'Til Death Do Us Part

About a month ago, Rob and I attended the most beautiful wedding I think I have ever been to. Honestly, I cried like every 20 minutes. It was so intimate because of Covid, it was so special because of the people who were getting married and it was so gorgeous because the venue was perfect, and the Ohio fall weather was the most pleasant it could have possibly been. After a delicious dinner and plenty of dancing, all the good vibes got me thinking about my own wedding. A lot of people ask me how I went from ardently against the institution of marriage to asking someone to marry me in seemingly under a year. Well, here it is…

When I was younger, because of the way marriage is portrayed so heavily as the end all be all, I dreamed of my wedding, my dress and all the fixin’s. But, as I got older, saw marriages establish and dissolve in front of my eyes and I, myself started having longer term relationships, I realized that perhaps maybe marriage isn’t all that it is cracked up to be. The cost of some weddings nowadays can buy you a small house and the current statistic is that some 40% of marriages end in divorce anyways. I am a fairly headstrong, stubborn, Aquarius so over time, that small realization blossomed into a complete distaste for the thought of legally binding yourself to another. For me, what seemed idyllic was a Goldie Hawn/Kurt Russell, life partner situation and I pretty much held this belief until I actually got married. I might still hold this belief if it weren’t for the situation that brought Rob and I together.
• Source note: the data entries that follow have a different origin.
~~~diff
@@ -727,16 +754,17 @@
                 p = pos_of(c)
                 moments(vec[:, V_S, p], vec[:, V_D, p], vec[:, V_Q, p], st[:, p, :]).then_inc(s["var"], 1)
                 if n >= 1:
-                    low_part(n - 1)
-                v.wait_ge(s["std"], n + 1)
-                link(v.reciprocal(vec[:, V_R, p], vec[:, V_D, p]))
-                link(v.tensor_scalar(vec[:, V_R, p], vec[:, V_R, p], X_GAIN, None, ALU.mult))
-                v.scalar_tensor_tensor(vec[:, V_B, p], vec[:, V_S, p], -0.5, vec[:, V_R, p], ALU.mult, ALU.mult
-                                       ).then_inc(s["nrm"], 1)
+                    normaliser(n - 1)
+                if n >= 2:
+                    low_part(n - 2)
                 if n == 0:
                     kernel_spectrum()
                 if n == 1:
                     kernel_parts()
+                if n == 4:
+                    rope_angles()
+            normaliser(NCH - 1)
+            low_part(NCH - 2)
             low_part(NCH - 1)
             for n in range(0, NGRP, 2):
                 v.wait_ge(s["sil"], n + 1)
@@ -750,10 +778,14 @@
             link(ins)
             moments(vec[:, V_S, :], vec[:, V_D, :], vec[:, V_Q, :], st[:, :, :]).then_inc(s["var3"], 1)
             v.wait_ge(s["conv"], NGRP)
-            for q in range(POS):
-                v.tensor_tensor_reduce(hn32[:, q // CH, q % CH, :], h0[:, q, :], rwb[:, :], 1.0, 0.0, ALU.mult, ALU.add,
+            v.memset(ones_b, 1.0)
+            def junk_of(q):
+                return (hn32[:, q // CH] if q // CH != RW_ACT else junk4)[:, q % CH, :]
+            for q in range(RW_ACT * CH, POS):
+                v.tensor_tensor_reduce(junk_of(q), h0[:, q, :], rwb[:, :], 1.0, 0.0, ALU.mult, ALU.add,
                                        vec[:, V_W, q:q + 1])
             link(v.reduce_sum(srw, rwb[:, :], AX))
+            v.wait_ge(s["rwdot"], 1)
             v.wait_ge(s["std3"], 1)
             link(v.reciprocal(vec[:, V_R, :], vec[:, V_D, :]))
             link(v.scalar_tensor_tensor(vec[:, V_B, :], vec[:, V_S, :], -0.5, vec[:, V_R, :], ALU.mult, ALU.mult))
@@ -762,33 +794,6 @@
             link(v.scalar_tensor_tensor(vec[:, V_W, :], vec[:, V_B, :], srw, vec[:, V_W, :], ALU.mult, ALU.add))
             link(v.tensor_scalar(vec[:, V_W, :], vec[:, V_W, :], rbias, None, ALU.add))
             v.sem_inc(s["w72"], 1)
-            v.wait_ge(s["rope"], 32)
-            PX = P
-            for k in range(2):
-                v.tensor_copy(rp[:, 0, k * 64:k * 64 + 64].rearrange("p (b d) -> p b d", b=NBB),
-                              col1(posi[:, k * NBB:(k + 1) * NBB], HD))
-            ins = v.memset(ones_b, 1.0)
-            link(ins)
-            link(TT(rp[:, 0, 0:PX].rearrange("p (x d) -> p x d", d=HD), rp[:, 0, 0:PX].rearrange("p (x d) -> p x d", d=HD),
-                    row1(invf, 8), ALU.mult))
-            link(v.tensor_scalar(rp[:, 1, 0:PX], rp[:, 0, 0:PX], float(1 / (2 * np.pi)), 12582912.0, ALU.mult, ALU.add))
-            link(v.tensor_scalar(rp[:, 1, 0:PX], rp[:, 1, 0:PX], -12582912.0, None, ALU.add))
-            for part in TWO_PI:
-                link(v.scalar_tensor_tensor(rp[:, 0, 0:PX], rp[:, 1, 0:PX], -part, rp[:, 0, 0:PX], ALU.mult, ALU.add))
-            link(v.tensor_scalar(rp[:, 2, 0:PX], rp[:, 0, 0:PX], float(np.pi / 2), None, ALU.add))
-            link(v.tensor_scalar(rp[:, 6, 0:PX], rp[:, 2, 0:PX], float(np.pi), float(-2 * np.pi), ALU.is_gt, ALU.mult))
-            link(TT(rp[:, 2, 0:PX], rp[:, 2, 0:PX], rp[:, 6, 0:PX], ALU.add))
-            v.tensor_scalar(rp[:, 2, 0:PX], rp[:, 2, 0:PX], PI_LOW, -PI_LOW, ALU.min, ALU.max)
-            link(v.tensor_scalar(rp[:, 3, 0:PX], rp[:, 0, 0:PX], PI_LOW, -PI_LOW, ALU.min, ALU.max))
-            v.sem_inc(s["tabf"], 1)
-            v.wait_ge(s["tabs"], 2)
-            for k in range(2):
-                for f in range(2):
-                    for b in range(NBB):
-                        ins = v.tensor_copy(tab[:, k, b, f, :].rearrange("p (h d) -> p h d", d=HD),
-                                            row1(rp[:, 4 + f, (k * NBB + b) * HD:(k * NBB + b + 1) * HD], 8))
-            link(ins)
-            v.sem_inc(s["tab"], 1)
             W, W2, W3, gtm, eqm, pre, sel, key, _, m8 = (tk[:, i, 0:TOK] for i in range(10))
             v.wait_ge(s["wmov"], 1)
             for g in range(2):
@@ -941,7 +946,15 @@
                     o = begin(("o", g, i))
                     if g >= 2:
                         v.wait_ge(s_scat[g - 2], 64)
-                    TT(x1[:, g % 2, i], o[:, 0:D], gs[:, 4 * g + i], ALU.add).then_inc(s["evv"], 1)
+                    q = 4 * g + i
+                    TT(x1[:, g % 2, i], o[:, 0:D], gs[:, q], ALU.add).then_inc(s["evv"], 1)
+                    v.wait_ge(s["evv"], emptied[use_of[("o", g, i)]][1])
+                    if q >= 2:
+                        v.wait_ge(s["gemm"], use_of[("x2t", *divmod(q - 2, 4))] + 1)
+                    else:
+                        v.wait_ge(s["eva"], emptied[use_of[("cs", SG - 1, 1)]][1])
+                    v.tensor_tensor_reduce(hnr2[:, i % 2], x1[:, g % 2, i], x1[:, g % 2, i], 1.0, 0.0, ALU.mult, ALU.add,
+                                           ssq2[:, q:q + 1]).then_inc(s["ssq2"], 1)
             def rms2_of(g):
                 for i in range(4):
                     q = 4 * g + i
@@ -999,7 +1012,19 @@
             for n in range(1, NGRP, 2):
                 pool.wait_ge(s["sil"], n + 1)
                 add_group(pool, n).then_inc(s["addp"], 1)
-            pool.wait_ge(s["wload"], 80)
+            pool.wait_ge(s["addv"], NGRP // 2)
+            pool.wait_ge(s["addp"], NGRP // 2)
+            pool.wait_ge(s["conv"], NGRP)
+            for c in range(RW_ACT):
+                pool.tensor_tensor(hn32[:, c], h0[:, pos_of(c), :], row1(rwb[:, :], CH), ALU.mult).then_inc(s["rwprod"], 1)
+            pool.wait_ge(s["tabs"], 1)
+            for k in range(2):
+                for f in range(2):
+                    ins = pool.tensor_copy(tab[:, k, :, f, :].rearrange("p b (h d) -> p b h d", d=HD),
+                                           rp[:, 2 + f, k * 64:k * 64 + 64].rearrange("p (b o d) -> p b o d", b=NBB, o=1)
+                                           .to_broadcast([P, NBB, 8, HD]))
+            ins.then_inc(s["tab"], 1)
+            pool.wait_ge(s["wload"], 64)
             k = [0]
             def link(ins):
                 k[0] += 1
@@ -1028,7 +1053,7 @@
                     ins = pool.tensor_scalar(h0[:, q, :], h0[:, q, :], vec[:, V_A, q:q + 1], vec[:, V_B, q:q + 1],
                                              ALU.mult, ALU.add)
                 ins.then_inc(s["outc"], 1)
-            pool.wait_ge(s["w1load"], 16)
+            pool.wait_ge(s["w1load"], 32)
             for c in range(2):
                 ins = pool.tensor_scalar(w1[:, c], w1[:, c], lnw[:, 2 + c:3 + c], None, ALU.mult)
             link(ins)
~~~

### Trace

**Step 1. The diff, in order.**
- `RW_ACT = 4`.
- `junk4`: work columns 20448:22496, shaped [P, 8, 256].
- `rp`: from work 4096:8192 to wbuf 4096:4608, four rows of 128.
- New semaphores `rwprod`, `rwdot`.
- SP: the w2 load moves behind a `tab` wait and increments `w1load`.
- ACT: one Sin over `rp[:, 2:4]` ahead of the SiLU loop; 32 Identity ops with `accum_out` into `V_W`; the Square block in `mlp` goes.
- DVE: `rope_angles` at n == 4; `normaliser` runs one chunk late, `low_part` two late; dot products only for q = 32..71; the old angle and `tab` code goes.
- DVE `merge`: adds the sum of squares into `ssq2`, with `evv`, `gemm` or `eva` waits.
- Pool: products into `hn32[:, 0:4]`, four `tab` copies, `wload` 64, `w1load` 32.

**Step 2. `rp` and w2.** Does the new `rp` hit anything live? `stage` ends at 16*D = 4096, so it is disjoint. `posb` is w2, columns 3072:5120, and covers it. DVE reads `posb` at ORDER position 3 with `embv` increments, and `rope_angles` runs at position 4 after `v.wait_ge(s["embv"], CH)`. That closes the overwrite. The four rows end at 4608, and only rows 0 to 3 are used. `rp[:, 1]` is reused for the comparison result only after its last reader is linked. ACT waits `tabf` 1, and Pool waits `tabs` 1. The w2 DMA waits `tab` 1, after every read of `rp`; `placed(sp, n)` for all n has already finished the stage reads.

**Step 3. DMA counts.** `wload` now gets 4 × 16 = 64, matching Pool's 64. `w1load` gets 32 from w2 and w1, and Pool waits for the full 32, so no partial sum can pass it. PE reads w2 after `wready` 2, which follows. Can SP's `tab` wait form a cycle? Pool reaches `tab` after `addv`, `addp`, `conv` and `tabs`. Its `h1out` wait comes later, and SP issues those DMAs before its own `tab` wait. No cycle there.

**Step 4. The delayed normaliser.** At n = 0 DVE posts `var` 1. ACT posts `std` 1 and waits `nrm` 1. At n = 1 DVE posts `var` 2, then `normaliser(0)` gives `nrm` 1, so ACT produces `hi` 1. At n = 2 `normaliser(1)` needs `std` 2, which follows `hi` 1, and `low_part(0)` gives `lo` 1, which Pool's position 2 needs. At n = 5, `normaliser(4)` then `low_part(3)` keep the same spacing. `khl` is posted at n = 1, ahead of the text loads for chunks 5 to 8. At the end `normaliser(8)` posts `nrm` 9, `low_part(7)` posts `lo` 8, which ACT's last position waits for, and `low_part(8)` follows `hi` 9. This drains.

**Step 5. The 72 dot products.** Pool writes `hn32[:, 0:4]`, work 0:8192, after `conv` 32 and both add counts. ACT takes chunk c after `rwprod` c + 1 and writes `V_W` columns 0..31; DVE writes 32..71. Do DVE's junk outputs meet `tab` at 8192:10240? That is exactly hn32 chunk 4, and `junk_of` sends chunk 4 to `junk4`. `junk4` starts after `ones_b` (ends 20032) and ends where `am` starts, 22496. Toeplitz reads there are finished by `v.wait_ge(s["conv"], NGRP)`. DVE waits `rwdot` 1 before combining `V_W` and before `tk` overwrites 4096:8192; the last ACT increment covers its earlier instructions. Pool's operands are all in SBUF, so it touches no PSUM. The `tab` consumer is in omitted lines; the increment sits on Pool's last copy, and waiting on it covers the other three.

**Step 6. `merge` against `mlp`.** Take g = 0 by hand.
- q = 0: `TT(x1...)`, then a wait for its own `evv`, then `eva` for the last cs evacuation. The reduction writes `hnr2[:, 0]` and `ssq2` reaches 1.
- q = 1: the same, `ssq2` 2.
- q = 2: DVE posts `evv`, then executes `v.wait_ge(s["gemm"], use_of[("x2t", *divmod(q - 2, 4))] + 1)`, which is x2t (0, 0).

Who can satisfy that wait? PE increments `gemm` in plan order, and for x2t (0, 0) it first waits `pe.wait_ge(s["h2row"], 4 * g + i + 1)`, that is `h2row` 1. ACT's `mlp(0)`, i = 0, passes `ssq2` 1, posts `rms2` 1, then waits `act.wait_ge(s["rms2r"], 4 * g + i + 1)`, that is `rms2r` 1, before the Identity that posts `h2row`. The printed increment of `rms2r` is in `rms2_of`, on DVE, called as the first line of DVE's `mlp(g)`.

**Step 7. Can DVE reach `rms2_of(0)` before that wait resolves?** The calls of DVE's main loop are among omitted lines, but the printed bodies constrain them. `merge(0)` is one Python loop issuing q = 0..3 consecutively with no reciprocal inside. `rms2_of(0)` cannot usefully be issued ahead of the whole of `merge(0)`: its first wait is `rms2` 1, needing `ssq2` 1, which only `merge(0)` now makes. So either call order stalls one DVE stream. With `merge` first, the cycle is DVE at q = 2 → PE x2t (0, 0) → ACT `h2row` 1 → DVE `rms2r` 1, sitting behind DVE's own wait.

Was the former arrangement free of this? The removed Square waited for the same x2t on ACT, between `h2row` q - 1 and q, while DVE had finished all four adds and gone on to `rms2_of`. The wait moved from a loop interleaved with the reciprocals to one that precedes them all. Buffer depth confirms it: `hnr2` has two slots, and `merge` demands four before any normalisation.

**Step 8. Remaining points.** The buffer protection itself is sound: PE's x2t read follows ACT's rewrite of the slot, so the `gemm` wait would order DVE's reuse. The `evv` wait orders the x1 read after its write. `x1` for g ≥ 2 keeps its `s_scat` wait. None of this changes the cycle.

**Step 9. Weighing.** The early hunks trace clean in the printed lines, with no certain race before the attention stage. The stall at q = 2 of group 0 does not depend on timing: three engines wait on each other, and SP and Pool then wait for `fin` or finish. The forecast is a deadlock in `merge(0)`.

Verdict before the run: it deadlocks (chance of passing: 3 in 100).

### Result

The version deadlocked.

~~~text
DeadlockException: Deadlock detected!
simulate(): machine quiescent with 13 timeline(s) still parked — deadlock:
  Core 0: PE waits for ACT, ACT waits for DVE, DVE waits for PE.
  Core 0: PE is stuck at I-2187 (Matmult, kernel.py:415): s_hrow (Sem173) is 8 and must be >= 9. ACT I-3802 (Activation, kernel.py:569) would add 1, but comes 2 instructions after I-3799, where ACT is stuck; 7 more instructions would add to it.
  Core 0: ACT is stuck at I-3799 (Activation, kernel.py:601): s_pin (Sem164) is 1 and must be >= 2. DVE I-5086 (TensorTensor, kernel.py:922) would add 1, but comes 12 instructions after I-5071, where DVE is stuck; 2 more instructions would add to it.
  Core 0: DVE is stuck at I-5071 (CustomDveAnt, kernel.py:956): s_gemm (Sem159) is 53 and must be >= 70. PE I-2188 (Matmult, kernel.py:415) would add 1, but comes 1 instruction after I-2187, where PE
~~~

I have had a crush on Rob since the day that I met him. It all started when I quoted a line from the movie Hot Fuzz and he answered me with the next line in the movie. I was gobsmacked! I had NEVER met someone who had even heard of the movie, let alone knew it well enough to continue the dialogue. It was also his musical taste that led to hearts in my eyes. I hadn’t really met anyone who liked more than half of the music I liked. There were usually some minor overlaps with people but for the most part I was in a place where other people weren’t. Don’t get me wrong, there is even some music for instance, Gogol Bordello and Andrew Bird, that Rob says is a hard pass. But the circumstances with which I met Rob, him being the manager of the restaurant I worked at, didn’t make the desired outcome seem possible. Namely because it was very much frowned upon and he is hard worker and he wouldn’t be the one who lost their job. It was ok though because I had plenty of things to focus on like school, plus in less than a year I knew I was moving to NYC for a bit and he had other things too, like his new girlfriend.

Fast forward to 2 years later: Rob and I started dating in secrecy after I came home from globetrotting for 9 months, I graduated college and we packed up and moved to Columbus, still very much planning living the domestic partnership life until the end of our days. But then I started thinking, I have never met a man who cares so much about me or my success as Rob does. He cares about our financial future, my credit health, my actual health and my career goals and aspirations. Not only that but, he is down for the ride. Our one-year of dating anniversary was approaching, and I was trying to figure out how I could show him all the love and support he shows me. I felt that my appreciation for this man would never change. I got a crazy idea and then it just happened. Sitting on the couch one day watching tv, I told him how I felt about him, I said that because we had had to hide our love for so long, we couldn’t celebrate it for what it is and I felt that we had something more special than just boyfriend/girlfriend. He looked at me and said, “Is this you asking me to marry you?”, I responded with a shy, “Yes”. He then said, “Of course I will marry you! When?” I said, “I don’t know, at the courthouse in like a month?”. So, just two weeks shy of our one-year anniversary, we eloped at the courthouse with our good friend as a witness.

I think the reason I was most against marriage is because it seems constrictive. If something is going wrong or it is unhealthy, it’s difficult to leave. There is a lengthy, expensive process you must go through to free yourself. Whereas if you’re only life partners, you can simply walk away. I think what I learned when I met Rob is that marriage can be more like a promise of mutual respect. A promise that I respect you enough not to just walk away, that I will put work in. It isn’t about the word marriage or saying my husband/wife, we don’t even wear our wedding rings that often (only when we gettin’ fancy). It is about the respect for the relationship we have with one another and it is a sentiment that I have grown up enough to consider not just me and my feelings but also, you and your feelings and I promise to continue to do so. They say the first year of marriage is the hardest and ours consisted of starting new careers, me having cancer, a pandemic, one of us furloughed, getting by on one income and quarantine. But with Rob, I haven’t found any one of those or all combined to be insurmountable. On our one-year of marriage anniversary, over cheers at dinner I said, “I hate to break it to you babe, but I think we’re gonna be married for a while”. He responded, “I’m ok with that”.